The NB output is designed to be compatible with the raw output of a Bosch LSM-11 sensor. Refer to this eXcel spreadsheet for the graph of the default NBsim vs AFR.

As NBsim can re-programmed it is possible to do a number of interesting things such as fooling the engine's ECU (if equipped with a NB sensor) into running richer or leaner than it would do otherwise.

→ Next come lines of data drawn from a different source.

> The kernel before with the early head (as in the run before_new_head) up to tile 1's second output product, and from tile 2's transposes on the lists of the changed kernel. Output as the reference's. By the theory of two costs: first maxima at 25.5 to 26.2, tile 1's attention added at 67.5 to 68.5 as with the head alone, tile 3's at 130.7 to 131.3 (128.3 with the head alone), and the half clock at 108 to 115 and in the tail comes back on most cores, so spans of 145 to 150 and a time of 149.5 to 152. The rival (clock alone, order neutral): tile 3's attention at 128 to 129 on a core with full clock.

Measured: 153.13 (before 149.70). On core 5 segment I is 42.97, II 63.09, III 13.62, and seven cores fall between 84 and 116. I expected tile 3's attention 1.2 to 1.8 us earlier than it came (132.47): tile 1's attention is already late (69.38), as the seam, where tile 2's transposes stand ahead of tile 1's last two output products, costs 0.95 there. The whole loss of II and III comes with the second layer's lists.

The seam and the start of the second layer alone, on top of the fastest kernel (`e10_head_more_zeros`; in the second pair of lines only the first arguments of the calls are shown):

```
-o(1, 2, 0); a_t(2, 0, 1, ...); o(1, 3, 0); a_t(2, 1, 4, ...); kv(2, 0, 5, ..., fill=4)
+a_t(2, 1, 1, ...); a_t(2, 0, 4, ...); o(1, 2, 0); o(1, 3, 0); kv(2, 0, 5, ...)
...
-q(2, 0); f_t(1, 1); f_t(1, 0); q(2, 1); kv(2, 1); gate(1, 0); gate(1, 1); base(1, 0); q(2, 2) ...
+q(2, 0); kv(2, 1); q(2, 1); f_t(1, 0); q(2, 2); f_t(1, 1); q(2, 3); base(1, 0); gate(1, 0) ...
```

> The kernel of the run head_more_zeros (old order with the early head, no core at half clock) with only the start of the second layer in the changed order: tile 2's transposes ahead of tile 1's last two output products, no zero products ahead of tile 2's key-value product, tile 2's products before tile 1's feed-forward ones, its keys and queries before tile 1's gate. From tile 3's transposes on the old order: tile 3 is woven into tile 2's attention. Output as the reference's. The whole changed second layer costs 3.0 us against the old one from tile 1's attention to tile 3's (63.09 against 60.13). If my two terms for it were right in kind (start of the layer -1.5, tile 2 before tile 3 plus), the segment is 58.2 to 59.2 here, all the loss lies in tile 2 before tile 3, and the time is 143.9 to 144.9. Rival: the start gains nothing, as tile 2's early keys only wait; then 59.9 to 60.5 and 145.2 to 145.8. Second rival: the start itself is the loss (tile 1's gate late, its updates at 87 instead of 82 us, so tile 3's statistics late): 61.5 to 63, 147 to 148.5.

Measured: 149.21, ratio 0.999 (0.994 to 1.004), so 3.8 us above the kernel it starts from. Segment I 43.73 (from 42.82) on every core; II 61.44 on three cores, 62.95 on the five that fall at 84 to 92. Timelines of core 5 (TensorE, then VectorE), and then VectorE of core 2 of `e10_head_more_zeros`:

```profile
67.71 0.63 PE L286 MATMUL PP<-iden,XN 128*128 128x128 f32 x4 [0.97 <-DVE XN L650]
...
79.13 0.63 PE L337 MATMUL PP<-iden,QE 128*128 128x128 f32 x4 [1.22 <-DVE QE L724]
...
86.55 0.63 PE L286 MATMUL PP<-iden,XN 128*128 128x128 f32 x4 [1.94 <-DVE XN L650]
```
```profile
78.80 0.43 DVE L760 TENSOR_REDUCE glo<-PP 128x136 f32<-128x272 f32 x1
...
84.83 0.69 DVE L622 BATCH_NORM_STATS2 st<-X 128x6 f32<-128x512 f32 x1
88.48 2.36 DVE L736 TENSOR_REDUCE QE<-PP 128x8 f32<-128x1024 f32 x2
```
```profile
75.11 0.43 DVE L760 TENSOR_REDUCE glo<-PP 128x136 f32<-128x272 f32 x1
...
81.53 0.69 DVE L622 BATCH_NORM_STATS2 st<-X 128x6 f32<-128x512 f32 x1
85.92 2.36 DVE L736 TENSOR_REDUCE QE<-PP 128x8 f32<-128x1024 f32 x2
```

Pulse Inputs - RPMLO and PULSEVSS

2J1 has two PULSE channels that are captured for logging. These are separated into two inputs (RPM & VSS), with RPM being primarily intended for use with an ignition coil or tach style signal (0-12v COIL). Refer below for details of the Secondary VSS input. Diagram at right shows routing of RPM input via the Low-Pass filter that can be used to assist with installations that generate a large amount of high frequency noise on the RPM pickup. :

* RPM input for direct connection to a COIL (or a Tach signal as generated by some vehicles). The WHITE input normally connects to the wire going between the points and the COIL. On vehicles that have electronic ignition and a distributor you would connect to the point between the transistor switch (or ignition amplifier) and the coil. The COIL input should never be connected to any voltage greater than 12 Volts or damage to the WBo2 unit may result.

* VSS input for a lower voltage "logic level" signal as is generated by some sensors or produced as a low voltage output by an ECU (possibly the input to a transistor ignition amplifier). the 5 volt pulse will be at some small multiple of the engine's revs. Unfortunately, the loading (low input impedance) of the RPM input sometimes makes it infeasible to connect to sensitive circuits such as an inductive crank angle sensor. External circuitry may be required to connect to a Variable Reluctance pickup, or VSS style sensor.

The RPM and VSS inputs can be used at the same time, and are represented by two separate fields in the RS232 data frame.